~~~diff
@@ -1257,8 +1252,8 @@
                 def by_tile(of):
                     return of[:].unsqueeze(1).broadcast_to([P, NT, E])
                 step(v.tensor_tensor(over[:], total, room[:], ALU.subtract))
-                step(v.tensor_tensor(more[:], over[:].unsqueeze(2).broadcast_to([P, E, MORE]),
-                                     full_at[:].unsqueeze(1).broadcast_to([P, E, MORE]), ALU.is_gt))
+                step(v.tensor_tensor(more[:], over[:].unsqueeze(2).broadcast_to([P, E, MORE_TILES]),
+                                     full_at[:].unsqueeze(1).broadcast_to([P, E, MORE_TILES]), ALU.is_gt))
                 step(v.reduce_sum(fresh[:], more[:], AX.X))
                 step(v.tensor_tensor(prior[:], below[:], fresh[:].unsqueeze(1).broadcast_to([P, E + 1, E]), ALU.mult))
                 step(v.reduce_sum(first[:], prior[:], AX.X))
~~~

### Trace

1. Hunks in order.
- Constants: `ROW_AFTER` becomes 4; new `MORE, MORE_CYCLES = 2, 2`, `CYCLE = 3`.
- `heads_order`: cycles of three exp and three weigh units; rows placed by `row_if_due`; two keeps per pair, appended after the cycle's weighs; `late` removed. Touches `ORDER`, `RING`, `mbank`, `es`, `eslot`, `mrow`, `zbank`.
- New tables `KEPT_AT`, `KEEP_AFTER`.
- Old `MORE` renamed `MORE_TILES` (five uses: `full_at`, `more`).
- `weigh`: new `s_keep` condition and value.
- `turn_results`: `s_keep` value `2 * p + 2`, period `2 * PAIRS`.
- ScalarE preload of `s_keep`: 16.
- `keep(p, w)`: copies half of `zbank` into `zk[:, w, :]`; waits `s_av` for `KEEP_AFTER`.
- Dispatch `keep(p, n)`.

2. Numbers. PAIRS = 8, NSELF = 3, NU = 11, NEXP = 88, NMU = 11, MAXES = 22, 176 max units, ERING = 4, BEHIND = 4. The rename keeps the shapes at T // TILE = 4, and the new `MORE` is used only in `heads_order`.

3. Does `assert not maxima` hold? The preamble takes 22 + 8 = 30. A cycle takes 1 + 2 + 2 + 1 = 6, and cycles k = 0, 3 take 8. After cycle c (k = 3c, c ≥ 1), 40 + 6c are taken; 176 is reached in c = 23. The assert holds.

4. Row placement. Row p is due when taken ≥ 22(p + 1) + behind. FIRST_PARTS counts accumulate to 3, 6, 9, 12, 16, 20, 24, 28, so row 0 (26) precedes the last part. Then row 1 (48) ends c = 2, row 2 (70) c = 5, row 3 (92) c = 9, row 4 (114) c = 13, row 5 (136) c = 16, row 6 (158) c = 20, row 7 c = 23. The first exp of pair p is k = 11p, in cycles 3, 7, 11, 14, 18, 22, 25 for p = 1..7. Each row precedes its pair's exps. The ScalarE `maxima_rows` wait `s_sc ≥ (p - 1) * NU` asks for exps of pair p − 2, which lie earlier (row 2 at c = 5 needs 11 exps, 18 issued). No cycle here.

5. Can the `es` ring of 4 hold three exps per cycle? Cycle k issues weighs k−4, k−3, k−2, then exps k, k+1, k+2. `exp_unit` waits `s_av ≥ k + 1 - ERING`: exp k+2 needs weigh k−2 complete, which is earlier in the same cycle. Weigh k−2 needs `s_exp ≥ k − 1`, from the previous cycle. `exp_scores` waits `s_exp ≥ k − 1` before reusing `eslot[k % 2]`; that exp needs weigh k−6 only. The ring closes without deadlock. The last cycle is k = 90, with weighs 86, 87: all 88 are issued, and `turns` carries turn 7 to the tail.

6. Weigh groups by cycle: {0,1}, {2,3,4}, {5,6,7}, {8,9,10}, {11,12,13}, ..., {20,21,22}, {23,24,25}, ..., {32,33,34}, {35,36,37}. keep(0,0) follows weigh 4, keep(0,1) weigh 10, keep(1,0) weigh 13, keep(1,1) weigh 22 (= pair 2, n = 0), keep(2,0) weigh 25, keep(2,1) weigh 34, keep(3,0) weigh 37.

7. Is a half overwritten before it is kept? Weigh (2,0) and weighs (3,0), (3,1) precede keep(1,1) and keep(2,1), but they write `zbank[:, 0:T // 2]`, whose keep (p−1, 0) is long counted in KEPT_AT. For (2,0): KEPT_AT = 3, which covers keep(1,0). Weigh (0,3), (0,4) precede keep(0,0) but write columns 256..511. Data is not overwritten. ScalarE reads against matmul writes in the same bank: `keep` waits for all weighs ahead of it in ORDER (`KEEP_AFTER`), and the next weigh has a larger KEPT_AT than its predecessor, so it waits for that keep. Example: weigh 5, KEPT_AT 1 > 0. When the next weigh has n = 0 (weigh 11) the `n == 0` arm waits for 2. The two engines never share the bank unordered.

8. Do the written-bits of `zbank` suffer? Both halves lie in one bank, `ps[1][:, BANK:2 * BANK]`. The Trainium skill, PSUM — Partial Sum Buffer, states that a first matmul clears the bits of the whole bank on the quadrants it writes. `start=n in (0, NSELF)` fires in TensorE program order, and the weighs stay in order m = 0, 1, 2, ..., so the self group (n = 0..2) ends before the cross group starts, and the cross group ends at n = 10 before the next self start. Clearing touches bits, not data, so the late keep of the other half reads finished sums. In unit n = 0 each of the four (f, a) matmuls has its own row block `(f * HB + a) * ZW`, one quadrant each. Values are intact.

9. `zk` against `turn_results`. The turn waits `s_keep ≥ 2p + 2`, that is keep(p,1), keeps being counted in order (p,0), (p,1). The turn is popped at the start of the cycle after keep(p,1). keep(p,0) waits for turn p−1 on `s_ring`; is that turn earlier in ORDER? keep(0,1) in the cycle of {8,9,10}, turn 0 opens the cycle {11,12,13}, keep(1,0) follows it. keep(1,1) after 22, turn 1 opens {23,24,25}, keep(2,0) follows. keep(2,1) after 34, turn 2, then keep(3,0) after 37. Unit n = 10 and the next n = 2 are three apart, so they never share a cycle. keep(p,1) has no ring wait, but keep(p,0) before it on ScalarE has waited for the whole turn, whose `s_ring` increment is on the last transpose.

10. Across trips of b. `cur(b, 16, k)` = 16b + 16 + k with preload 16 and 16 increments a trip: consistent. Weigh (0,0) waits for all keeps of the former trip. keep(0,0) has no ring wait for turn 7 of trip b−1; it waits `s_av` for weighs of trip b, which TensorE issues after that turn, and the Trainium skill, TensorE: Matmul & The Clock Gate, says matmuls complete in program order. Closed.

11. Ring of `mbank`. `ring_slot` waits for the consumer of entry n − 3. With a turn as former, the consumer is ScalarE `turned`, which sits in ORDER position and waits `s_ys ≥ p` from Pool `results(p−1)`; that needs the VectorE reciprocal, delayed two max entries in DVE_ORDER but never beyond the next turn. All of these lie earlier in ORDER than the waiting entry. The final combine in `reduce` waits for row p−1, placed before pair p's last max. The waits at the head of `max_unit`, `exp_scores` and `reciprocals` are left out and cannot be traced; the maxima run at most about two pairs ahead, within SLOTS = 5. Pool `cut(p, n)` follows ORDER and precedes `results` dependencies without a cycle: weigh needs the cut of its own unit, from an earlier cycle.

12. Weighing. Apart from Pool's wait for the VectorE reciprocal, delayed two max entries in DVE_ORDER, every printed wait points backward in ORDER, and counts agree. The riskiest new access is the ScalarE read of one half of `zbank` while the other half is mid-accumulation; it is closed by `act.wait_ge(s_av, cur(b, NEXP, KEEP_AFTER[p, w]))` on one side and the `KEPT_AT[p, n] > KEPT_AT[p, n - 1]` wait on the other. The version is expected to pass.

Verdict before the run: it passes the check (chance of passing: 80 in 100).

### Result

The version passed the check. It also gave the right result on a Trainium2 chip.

========================================

_Work instructions_
Please work out how many lines above carry "check", writing only the result.

_Response area_
2